MOSTRA VISIONARIA #2 con le opere di Mauro di Silvestre, Luca Padroni, Julia Rebecca Poulain e Alessandro Saturno.

Sabato 4 novembre 2023, ore 18 KAIROS acs Contemporary Art , Via Giulia 8, Roma. La mostra Visionaria #2 sarà visibile fino al 7 gennaio 2024, dal lunedì al sabato dalle 14 alle 19.

Dopo la mostra VISIONARIA #1, inaugurata lo scorso maggio con le opere di noti  artisti emersi negli anni ’80 come Stefano di Stasio, Andrea Fogli, Paola Gandolfi e Felice Levini, con VISIONARIA #2 l’attenzione si sposta su artisti di uno o due decenni più giovani, ma il cui lavoro è impregnato come quello di coloro che li hanno preceduti da una dimensione visionaria capace di trasfigurare le dimensioni spaziali e temporali della realtà. Come per primo fece nel ‘900 un artista come de Chirico, e poi altri (per restare in Italia), come Sironi, Melotti, Licini, o il Futurismo…

Dove sei?

Questa sembra essere la domanda che è all’origine delle opere in mostra VISIONARIA #2.
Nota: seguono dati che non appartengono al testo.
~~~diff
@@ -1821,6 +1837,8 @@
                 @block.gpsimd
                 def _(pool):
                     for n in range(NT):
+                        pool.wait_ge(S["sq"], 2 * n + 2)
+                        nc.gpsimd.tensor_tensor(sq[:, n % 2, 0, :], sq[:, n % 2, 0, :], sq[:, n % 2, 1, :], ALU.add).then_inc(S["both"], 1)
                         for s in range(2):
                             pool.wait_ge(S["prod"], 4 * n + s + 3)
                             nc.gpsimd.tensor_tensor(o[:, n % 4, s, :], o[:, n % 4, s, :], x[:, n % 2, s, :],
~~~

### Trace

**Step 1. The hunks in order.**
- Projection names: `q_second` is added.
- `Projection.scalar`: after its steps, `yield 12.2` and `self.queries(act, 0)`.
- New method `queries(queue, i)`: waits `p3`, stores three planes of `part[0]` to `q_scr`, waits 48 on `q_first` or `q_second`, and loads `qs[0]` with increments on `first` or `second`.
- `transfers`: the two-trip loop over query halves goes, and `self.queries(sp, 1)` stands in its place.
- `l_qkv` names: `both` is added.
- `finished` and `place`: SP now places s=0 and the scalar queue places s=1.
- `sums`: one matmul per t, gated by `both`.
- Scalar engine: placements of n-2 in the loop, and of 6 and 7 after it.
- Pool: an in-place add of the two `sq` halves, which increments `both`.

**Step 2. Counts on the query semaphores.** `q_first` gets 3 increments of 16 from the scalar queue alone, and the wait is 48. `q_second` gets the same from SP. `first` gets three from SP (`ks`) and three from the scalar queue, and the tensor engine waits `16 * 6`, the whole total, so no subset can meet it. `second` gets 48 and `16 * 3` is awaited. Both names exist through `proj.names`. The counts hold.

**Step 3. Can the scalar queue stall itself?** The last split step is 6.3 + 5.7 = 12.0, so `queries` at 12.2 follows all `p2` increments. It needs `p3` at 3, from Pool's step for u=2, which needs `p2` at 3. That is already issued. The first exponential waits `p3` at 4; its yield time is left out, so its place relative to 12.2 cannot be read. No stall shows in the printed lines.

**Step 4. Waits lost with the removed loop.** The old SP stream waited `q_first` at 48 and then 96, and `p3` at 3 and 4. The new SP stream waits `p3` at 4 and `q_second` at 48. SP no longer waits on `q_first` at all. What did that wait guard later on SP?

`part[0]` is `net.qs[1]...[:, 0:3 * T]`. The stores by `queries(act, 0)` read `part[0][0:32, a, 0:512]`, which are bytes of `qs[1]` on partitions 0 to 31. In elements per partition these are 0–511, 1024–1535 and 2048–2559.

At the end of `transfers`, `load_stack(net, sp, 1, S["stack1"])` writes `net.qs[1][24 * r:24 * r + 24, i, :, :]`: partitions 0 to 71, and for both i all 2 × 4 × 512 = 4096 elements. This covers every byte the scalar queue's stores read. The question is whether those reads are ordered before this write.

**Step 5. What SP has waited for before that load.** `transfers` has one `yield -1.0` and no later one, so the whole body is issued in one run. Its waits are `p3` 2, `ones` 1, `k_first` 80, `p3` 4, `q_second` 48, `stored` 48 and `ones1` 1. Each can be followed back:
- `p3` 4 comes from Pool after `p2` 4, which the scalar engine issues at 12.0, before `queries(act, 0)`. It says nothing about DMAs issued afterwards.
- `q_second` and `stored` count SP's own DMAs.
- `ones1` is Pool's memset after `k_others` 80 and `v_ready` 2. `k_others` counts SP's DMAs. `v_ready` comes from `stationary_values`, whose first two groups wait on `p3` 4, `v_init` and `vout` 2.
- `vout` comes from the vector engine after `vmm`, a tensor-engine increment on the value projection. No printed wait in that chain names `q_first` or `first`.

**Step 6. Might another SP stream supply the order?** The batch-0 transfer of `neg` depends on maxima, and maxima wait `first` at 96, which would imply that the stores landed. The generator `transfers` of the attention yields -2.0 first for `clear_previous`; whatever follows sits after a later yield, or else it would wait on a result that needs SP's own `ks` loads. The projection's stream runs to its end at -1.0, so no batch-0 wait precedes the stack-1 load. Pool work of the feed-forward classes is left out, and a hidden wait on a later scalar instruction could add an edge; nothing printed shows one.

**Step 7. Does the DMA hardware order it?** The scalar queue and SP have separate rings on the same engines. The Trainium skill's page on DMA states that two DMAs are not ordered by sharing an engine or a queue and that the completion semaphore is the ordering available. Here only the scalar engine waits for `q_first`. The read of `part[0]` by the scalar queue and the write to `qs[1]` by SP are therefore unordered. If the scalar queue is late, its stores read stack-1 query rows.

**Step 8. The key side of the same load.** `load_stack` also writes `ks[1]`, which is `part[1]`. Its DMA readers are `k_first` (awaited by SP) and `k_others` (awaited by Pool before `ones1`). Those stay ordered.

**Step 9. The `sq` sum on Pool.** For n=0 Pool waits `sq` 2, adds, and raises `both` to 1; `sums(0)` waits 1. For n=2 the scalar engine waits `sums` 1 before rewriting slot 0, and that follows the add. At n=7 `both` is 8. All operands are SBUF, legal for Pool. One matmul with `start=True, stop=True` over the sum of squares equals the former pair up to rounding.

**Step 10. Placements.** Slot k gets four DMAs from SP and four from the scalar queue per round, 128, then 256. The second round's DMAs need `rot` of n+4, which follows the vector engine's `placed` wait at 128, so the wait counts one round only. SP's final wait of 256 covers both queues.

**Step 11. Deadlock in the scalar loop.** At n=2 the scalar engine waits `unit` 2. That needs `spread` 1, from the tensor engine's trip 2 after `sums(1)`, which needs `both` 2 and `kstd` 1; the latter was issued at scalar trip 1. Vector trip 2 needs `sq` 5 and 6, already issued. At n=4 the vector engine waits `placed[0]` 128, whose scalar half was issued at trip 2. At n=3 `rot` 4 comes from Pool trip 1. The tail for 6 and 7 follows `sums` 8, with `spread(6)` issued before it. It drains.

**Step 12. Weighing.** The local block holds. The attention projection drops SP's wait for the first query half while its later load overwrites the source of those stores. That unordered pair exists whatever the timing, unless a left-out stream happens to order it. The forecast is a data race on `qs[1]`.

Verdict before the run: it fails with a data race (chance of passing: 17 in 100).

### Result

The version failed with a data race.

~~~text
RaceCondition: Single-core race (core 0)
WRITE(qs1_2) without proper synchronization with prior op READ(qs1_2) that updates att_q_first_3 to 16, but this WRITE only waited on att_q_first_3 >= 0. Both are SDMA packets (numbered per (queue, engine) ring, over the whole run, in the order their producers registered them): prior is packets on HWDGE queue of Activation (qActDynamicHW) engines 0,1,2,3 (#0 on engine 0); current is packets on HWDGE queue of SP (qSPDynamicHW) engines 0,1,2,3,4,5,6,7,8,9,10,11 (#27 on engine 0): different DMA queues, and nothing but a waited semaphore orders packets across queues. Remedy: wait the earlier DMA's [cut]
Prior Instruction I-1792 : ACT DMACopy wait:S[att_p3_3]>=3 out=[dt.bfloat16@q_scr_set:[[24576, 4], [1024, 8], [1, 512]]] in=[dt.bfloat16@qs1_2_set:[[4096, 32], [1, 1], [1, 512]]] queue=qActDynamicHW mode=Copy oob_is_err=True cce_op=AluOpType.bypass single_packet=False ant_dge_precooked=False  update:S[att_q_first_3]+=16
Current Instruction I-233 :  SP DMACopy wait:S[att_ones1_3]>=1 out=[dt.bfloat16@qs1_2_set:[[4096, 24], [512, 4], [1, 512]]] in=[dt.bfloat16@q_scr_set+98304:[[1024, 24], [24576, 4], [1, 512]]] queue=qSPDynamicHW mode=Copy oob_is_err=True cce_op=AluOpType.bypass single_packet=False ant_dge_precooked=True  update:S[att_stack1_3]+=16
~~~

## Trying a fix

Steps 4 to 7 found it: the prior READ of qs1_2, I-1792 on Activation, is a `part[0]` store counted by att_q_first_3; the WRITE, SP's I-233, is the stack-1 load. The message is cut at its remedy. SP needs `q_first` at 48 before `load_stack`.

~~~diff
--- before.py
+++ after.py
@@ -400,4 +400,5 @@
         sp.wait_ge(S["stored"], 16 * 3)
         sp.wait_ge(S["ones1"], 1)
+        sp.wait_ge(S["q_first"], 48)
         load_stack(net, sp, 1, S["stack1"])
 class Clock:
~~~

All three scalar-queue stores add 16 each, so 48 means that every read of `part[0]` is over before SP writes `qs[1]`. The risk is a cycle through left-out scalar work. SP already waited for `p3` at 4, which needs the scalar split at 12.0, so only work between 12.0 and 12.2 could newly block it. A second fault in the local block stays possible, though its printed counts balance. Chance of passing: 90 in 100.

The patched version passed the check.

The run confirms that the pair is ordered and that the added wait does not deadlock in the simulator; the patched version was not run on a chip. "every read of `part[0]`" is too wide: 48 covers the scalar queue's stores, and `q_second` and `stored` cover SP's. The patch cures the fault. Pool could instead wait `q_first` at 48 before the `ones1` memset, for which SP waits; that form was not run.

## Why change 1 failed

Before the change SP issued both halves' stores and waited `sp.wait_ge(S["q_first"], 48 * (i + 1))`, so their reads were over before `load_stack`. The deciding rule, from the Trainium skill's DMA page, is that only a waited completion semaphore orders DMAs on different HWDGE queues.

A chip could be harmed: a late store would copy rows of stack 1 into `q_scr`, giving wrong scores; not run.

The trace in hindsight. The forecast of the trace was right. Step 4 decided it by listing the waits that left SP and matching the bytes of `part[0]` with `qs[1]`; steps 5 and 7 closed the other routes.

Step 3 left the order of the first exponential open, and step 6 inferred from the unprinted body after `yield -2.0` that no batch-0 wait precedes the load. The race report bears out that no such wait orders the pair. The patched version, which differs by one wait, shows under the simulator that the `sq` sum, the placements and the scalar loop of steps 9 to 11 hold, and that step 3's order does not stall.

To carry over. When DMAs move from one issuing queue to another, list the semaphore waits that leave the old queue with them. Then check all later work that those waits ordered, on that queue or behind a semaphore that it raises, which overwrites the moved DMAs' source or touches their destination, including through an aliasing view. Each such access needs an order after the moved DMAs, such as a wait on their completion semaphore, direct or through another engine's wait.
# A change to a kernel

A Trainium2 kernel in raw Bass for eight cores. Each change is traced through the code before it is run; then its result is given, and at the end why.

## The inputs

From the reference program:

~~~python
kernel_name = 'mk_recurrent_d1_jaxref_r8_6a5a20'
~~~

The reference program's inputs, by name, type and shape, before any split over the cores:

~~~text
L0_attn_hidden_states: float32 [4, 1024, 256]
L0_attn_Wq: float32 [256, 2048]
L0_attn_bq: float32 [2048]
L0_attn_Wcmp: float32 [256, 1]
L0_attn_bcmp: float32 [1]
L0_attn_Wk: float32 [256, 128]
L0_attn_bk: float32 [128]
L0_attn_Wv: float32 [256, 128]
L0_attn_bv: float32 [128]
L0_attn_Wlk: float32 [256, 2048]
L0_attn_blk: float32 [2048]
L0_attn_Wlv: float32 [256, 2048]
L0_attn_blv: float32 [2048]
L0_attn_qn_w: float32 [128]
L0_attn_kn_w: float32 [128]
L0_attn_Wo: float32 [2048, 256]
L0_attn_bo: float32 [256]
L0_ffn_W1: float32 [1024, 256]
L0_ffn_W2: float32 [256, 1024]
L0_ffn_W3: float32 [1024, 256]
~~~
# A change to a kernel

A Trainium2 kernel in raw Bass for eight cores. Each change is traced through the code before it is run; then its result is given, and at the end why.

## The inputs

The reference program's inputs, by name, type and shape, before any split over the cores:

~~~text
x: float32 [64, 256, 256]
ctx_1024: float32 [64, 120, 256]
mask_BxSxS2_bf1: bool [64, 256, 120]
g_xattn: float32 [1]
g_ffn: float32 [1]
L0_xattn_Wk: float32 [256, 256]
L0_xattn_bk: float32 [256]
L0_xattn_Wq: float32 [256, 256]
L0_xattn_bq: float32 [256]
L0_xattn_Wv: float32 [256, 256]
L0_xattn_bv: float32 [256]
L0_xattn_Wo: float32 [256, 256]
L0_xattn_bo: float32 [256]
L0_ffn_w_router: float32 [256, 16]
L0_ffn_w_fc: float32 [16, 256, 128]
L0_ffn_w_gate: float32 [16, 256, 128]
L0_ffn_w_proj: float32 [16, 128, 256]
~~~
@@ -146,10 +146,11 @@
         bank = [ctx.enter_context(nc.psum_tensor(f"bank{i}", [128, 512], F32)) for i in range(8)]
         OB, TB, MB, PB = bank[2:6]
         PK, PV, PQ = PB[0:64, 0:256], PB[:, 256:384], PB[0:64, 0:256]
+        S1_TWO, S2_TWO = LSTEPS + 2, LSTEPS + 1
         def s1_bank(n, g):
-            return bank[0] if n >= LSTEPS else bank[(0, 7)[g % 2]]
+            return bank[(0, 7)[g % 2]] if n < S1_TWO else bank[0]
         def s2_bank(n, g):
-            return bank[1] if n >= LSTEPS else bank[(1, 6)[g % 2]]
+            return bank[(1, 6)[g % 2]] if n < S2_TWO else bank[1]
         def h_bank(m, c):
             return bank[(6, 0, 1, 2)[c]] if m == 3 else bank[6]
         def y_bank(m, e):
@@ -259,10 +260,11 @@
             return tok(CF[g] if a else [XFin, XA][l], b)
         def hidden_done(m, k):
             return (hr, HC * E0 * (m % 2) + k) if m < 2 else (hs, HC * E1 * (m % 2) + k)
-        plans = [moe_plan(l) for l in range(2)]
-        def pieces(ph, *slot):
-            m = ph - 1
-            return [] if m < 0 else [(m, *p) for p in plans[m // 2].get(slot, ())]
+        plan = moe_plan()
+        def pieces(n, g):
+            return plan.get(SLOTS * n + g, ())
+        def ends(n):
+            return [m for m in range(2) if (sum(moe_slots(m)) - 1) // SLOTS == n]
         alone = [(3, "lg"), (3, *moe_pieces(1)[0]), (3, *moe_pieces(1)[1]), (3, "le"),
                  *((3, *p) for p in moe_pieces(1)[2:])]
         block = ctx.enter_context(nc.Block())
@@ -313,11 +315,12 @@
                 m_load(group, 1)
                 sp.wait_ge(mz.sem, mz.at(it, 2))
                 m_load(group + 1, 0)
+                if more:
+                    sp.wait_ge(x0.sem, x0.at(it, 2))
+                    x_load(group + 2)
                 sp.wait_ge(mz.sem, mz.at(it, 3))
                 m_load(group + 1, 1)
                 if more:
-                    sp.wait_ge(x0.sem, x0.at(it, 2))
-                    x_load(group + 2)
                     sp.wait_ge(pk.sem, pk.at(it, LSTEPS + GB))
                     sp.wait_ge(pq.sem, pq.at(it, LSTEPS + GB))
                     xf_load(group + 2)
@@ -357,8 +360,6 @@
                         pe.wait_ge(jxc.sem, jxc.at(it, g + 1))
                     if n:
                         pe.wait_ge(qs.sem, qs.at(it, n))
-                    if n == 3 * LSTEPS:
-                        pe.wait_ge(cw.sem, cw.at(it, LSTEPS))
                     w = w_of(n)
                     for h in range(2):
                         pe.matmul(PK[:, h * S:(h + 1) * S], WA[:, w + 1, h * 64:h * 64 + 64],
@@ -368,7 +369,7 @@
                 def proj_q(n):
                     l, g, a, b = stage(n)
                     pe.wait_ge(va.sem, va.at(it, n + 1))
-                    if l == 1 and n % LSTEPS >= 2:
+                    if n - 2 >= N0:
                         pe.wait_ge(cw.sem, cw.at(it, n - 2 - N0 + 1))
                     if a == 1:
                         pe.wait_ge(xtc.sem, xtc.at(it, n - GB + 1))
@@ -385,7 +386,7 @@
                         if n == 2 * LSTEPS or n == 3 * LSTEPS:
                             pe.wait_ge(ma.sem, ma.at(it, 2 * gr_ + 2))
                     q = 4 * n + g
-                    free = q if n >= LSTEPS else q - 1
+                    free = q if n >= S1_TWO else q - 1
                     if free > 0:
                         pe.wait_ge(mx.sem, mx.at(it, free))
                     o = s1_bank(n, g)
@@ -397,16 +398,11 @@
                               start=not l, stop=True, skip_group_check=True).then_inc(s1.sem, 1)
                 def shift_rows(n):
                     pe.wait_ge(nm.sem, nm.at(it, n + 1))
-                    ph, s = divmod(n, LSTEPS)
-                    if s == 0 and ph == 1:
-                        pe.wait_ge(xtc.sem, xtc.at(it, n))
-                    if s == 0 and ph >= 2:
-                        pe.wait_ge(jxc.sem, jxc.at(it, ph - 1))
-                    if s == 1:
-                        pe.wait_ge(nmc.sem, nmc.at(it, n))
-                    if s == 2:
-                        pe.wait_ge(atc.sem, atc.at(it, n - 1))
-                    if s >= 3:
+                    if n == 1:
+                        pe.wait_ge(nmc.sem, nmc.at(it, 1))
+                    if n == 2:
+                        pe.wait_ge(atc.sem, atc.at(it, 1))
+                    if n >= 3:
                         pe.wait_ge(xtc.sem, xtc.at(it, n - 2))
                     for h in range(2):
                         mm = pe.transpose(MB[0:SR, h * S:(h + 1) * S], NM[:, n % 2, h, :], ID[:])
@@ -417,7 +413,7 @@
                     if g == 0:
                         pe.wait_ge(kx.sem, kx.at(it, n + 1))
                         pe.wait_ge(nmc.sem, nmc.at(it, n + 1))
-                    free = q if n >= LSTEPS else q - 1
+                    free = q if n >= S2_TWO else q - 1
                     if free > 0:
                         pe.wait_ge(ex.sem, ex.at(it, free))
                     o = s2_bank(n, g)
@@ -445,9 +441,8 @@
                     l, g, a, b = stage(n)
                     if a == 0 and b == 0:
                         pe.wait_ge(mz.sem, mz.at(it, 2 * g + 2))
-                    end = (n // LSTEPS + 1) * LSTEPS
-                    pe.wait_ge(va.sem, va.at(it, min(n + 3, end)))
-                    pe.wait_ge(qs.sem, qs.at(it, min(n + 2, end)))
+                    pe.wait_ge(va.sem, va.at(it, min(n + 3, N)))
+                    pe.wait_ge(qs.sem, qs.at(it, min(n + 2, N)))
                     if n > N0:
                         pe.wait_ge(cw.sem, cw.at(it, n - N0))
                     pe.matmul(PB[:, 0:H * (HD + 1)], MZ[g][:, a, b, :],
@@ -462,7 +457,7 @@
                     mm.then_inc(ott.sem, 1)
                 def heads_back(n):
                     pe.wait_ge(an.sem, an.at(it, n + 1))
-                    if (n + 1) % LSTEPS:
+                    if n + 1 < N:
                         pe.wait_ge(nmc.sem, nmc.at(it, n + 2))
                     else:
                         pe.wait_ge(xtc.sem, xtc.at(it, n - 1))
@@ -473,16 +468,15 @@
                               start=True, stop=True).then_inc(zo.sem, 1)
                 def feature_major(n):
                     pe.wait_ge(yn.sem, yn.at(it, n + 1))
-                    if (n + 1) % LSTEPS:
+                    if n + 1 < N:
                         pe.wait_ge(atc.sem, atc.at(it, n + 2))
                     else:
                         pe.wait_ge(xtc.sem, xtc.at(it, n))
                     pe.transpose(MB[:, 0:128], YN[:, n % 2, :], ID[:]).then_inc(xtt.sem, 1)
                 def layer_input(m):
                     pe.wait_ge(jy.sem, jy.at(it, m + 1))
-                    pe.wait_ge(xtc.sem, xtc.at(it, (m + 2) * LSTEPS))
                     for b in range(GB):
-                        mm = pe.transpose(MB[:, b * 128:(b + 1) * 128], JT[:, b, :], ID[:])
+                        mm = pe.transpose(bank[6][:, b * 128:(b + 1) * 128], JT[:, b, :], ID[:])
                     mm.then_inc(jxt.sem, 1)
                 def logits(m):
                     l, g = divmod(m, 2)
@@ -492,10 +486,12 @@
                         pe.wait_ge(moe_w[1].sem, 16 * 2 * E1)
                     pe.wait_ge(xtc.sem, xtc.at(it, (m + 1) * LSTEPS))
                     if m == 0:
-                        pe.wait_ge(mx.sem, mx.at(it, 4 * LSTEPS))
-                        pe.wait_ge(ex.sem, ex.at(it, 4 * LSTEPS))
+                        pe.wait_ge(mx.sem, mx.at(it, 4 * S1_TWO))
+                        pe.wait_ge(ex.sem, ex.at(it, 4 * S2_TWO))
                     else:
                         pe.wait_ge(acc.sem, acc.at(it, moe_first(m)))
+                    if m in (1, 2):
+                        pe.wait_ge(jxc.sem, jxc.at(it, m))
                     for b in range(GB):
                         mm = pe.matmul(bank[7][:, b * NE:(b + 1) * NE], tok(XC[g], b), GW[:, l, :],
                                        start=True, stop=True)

La domanda-appello è tratta dal titolo di una serie di piccoli quadri in cui Luca Padroni ha raffigurato le affascinanti stanze e oggetti della casa di una donna evocandone il silenzio causato dalla separazione dal marito, con il nero del fondo su cui si stagliano minuziosamente gli arredi che ricorda, in negativo, luttuosamente, il fondo oro delle icone. Su questa linea del ricordo e dell’evocazione si muove tutta la mostra.  A partire dai quadri di  Julie Rebecca Poulain che con la serie Les pothographie si ispira a foto di vecchi album familiari facendo affiorare lievemente le immagini  dalla  trama leggera e mobile di una pittura quasi monocroma, non lontana dal sommesso cromatismo di Vuillard e Bonnard. Poi c’è Mauro di Silvestre, anche lui da anni intento a scandagliare le memorie e quello che ci circonda con occhio visionario, sovrapponendo livelli e situazioni, esaltando i colori, come nella grande opera in mostra  in cui l’evanescente figura di una bambina emerge dentro un seggiolino-altalena  che è netto segno grafico su un tessuto fondo psichedelico.

I volti e i paesaggi di Alessandro Saturno non hanno referenze fotografiche ma sono visualizzazioni di immagini interiori, spettri della memoria, trasfigurazioni animiche del visibile. Disarmare lo sguardo, ci ricorda Saturno con il titolo di uno dei volti, è il primo passo per vedere oltre. Il primo passo di una sottile pittura visionaria, come quella presentata con questa mostra.

In fondo alla sala chiude il percorso il gigantesco disegno di una Tigre fatto da Luca Padroni. Lì come evocazione dell’omonima immaginifica poesia blakiana, ma anche come  immagine  della forza dell’inconscio e della veggenza, della  visionarietà.